14.2 Smartstart reserves the right to terminate an engagement immediately, without notice, if: (a) the Client breaches any material term and fails to remedy it within 7 days of written notice; (b) the Client becomes insolvent or enters liquidation; or (c) the Client engages in conduct likely to damage Smartstart’s reputation or business relationships.
14.3 Upon termination, all outstanding fees for work completed shall become immediately due and payable. Clauses relating to Intellectual Property, Confidentiality, Limitation of Liability, Indemnification, and Governing Law shall survive termination.
15. Modifications to These Terms
Smartstart reserves the right to amend these Terms at any time. Changes will be reflected by updating the Effective Date and Version number. Material changes will be communicated to active Clients via email. Continued use of the Website or services after any update constitutes acceptance of the revised Terms.
16. Assignment
You may not assign, transfer, or sub-contract any rights or obligations under these Terms without the prior written consent of Smartstart. Smartstart may assign its rights and obligations to any successor entity, affiliate, or acquirer and shall notify you of any such assignment.
17. Severability and Waiver
If any provision of these Terms is found to be invalid, unlawful, or unenforceable, it shall be modified to the minimum extent necessary, and the remaining provisions shall continue in full force and effect.
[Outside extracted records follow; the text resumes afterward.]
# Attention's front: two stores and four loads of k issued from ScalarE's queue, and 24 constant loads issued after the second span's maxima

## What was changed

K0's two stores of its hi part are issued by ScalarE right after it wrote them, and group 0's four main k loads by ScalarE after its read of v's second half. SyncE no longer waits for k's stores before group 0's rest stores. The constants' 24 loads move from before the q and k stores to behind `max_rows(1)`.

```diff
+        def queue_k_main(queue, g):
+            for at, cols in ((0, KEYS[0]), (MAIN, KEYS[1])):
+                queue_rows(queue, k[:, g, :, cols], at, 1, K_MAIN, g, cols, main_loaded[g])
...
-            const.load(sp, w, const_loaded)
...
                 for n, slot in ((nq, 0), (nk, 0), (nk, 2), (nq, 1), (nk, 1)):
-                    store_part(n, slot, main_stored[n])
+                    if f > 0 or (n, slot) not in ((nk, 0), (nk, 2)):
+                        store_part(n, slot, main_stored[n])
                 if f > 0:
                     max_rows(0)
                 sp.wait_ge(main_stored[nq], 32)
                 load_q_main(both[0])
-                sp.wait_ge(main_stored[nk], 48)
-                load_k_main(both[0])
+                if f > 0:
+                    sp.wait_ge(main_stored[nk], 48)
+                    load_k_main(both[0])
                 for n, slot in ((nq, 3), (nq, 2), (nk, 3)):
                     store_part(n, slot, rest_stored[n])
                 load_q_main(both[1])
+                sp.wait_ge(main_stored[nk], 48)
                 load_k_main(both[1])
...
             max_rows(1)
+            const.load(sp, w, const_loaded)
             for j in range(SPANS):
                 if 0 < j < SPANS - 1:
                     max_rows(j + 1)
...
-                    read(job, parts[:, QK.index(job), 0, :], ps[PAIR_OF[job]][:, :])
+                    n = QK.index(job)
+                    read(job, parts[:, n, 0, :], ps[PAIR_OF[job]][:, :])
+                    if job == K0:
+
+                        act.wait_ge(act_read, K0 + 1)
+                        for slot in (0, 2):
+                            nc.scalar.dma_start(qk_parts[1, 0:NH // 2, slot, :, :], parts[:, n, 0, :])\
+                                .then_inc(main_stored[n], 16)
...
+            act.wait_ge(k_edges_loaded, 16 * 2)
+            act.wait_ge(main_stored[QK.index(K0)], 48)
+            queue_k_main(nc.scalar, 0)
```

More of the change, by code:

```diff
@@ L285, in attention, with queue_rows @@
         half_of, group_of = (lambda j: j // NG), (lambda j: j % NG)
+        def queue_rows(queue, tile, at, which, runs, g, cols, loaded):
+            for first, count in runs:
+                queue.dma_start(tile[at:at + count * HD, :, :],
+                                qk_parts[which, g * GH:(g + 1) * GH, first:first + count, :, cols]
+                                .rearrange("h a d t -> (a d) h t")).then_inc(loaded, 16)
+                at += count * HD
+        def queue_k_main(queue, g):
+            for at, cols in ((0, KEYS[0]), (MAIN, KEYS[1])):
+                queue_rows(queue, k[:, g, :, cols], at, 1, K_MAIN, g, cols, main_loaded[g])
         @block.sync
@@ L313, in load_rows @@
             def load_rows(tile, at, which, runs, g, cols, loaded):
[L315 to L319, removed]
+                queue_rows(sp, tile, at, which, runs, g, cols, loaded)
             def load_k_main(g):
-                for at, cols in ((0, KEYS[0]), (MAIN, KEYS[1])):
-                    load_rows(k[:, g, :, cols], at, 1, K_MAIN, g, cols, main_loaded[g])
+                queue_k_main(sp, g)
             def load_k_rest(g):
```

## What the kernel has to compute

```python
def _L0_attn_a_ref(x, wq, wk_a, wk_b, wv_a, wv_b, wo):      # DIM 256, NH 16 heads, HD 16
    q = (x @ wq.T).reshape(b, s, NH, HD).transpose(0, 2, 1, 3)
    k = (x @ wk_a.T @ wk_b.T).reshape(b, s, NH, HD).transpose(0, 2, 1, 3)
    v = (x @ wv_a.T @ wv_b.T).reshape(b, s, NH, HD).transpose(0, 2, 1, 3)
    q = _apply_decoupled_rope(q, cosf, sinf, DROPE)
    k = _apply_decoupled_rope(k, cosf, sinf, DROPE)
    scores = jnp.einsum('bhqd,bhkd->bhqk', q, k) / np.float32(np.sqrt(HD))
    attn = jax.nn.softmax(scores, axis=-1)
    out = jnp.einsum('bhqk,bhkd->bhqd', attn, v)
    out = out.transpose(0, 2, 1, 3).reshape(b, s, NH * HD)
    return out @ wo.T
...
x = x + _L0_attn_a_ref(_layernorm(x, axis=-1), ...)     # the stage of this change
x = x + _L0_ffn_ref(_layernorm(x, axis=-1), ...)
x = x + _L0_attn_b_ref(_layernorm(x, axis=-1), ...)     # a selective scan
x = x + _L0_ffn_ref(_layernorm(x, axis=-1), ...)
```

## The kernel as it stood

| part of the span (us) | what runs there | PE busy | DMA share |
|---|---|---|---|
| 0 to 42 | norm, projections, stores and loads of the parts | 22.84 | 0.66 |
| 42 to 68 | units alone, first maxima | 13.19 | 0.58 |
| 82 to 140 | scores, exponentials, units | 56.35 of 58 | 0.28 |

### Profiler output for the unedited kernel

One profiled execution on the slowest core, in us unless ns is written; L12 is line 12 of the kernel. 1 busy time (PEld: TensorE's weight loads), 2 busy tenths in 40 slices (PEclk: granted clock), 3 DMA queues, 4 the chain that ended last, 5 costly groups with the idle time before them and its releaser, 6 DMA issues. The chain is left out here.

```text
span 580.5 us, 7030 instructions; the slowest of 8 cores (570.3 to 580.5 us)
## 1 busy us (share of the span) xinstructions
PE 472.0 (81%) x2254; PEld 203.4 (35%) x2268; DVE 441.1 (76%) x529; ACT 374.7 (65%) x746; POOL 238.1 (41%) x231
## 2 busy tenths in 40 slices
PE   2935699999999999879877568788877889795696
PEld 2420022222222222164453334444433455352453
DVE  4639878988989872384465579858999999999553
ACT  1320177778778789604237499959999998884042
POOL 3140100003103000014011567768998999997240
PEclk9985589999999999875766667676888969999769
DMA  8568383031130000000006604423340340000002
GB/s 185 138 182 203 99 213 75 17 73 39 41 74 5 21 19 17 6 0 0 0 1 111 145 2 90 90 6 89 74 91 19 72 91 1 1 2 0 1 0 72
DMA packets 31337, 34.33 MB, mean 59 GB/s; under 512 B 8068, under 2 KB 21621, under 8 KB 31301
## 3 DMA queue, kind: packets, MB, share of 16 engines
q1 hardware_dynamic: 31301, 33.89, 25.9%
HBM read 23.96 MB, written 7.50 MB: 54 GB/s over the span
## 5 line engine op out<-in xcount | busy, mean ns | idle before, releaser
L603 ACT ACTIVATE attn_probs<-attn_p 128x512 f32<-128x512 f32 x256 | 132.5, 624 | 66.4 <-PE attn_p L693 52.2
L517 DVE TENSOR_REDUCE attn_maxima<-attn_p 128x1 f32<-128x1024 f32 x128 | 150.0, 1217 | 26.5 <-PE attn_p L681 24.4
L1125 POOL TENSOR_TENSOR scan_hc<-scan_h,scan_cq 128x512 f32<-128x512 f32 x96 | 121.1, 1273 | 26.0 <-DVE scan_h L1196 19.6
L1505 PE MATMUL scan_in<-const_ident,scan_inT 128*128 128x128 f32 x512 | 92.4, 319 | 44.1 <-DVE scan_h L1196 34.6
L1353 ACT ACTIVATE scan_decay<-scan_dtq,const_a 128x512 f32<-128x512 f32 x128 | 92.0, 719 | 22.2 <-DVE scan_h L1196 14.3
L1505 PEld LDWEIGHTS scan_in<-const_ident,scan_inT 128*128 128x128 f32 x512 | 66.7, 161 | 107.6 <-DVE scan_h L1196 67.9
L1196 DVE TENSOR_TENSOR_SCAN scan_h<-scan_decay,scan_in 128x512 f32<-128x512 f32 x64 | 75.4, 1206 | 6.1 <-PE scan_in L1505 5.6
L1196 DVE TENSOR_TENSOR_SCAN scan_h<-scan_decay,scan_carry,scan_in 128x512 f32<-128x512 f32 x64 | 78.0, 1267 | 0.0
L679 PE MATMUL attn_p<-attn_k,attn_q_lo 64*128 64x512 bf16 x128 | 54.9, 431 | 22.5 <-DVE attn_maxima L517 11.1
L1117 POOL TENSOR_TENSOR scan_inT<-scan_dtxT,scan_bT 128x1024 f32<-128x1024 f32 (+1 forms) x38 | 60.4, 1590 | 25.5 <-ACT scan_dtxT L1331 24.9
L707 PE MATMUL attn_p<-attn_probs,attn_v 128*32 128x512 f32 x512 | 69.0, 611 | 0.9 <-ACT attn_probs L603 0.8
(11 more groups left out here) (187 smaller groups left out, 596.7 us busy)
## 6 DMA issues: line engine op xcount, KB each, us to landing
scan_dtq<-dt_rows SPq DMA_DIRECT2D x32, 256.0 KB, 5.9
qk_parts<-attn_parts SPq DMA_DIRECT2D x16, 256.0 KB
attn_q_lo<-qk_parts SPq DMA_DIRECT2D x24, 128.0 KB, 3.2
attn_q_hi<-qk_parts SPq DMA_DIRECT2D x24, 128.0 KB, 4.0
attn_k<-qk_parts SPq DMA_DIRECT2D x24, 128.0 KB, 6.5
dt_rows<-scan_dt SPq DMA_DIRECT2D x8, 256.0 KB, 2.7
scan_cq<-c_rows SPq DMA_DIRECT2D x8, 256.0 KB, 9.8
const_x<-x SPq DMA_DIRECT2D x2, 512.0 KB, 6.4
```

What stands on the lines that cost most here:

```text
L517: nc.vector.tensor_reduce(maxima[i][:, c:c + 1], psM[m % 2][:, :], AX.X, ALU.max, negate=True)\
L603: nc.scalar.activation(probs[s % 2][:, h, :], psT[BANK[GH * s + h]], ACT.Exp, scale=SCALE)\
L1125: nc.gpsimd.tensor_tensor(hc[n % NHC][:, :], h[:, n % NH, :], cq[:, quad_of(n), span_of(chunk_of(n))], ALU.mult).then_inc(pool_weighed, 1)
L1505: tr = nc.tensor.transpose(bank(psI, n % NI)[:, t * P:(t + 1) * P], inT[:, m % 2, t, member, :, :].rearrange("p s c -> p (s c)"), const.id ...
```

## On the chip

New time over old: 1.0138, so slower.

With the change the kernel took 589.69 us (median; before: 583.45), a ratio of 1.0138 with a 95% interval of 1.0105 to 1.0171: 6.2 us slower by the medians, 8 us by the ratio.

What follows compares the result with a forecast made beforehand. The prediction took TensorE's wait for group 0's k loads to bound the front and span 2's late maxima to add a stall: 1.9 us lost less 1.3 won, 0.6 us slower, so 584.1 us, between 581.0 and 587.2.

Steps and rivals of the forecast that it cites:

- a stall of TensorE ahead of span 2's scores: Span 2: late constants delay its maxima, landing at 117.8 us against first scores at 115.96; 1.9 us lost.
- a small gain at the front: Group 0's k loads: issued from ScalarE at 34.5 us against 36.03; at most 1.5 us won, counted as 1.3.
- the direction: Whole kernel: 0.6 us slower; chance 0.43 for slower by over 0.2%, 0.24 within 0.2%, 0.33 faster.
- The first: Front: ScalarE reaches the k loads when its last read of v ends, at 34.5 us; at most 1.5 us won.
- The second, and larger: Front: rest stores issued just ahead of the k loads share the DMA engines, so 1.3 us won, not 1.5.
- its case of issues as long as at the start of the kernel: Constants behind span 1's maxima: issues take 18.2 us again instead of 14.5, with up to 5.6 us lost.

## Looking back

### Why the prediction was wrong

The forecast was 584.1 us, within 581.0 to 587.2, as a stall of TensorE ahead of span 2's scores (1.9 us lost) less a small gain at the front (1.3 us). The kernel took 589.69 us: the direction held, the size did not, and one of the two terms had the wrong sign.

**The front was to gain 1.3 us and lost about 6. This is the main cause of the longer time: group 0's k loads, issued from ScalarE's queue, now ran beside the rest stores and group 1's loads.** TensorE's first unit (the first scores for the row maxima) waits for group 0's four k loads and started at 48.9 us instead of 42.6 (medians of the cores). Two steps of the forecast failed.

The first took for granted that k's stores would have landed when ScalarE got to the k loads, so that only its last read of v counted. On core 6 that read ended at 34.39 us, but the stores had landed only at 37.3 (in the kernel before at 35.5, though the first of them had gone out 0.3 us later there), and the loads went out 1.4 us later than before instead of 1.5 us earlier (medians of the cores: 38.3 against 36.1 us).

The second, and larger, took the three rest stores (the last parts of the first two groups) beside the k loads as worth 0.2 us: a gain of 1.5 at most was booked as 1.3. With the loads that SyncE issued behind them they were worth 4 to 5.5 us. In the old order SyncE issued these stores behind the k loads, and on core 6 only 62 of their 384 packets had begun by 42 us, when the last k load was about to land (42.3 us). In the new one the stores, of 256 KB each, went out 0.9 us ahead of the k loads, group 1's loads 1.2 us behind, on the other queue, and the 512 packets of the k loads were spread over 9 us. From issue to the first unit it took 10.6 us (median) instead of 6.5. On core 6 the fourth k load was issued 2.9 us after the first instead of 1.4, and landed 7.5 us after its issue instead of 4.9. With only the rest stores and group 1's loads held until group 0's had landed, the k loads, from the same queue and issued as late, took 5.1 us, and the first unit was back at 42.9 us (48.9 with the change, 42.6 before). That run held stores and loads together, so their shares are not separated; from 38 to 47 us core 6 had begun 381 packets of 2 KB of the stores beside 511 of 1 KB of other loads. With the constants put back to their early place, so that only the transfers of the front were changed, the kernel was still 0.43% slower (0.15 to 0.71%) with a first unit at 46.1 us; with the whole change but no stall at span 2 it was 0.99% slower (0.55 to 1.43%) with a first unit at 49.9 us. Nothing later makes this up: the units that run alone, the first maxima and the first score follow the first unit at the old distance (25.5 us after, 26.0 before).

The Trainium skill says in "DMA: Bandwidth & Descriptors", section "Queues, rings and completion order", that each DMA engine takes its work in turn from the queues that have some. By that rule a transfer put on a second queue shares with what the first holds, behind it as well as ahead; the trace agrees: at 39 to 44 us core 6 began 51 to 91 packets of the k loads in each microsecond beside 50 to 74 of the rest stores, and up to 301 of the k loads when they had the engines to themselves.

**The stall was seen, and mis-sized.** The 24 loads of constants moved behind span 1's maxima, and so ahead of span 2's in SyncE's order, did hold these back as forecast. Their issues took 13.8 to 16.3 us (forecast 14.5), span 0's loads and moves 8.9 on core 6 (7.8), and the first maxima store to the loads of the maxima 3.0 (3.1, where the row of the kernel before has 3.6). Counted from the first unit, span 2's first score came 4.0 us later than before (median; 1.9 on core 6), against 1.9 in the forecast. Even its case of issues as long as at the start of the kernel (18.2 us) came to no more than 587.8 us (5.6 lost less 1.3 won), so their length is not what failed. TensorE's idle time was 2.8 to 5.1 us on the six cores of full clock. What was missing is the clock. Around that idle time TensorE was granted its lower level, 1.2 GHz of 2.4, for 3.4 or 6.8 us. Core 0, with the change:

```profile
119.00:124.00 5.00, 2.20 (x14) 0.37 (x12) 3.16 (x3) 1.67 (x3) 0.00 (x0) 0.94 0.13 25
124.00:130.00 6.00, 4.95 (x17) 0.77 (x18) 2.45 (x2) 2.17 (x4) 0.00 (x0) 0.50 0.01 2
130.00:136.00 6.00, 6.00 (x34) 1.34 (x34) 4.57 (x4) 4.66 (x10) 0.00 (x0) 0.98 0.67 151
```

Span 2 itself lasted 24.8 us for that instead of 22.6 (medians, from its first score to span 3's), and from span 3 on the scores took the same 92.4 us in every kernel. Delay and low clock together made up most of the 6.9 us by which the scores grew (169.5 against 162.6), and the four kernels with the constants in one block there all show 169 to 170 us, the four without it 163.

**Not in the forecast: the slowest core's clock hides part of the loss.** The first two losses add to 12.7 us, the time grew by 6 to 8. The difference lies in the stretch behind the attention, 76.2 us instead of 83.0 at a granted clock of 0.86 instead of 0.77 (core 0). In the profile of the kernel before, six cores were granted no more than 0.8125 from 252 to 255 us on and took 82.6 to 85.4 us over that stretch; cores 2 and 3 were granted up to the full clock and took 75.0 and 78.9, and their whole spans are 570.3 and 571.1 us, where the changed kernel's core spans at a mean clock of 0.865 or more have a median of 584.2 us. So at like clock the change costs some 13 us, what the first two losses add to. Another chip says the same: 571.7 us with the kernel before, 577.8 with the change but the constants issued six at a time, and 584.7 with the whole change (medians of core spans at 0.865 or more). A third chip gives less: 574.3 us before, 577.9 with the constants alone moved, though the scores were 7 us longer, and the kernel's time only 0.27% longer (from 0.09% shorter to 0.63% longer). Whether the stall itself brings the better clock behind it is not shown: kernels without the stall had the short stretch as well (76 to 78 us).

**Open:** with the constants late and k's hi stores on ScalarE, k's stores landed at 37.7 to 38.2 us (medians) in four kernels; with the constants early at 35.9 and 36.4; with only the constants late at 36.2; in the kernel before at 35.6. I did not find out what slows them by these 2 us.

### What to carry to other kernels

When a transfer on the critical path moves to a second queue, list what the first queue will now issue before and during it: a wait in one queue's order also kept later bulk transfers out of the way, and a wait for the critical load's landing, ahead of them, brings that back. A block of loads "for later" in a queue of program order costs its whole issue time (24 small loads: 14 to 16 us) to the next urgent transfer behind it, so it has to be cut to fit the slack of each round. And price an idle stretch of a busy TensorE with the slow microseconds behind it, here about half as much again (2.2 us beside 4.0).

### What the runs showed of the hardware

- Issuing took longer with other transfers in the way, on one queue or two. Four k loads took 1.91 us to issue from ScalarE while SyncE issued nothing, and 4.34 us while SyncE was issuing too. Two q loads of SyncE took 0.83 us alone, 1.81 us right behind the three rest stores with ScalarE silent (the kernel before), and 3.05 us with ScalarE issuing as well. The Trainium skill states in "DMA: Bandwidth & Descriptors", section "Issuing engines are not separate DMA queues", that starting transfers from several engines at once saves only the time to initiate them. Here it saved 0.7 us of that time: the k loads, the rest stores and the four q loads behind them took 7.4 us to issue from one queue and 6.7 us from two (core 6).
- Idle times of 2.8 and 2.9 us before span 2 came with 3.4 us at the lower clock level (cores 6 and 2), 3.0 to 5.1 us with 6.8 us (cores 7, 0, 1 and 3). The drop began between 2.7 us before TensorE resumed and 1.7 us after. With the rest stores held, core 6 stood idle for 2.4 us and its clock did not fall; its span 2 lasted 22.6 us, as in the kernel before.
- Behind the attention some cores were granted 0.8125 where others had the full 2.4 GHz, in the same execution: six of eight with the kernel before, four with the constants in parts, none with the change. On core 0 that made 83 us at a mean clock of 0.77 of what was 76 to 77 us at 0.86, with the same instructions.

Smartstart’s failure to enforce any right or provision shall not constitute a waiver of that right.
18. Entire Agreement
These Terms, together with the Privacy Policy and any applicable Engagement Letter or Statement of Work, constitute the entire agreement between Smartstart and you with respect to the subject matter herein and supersede all prior discussions, representations, or agreements — whether oral or written.
19. Disputes, Governing Law, and Jurisdiction
19.1 These Terms and any engagement with Smartstart shall be governed by and construed in accordance with the laws of the Republic of India.
19.2 In the event of any dispute, the Parties shall first attempt to resolve the matter amicably through good-faith discussions within thirty (30) days of written notice.
19.3 If the dispute cannot be resolved amicably, it shall be referred to and finally resolved by binding arbitration under the Arbitration and Conciliation Act, 1996 (as amended). The arbitration shall be presided over by a sole arbitrator mutually appointed by the Parties, with the seat of arbitration at Chennai, Tamil Nadu, India. The language of arbitration shall be English.
19.4 Nothing in this clause shall prevent either Party from seeking urgent interim or injunctive relief from a court of competent jurisdiction. The courts at Chennai, Tamil Nadu, India shall have exclusive jurisdiction over all matters arising from these Terms.
20. Notices
All formal notices under these Terms shall be in writing and addressed to the contact details in the relevant Engagement Letter or to Smartstart’s details below. Notices shall be deemed effective immediately upon delivery by email with acknowledgement, or within 3 business days of dispatch by registered post or courier.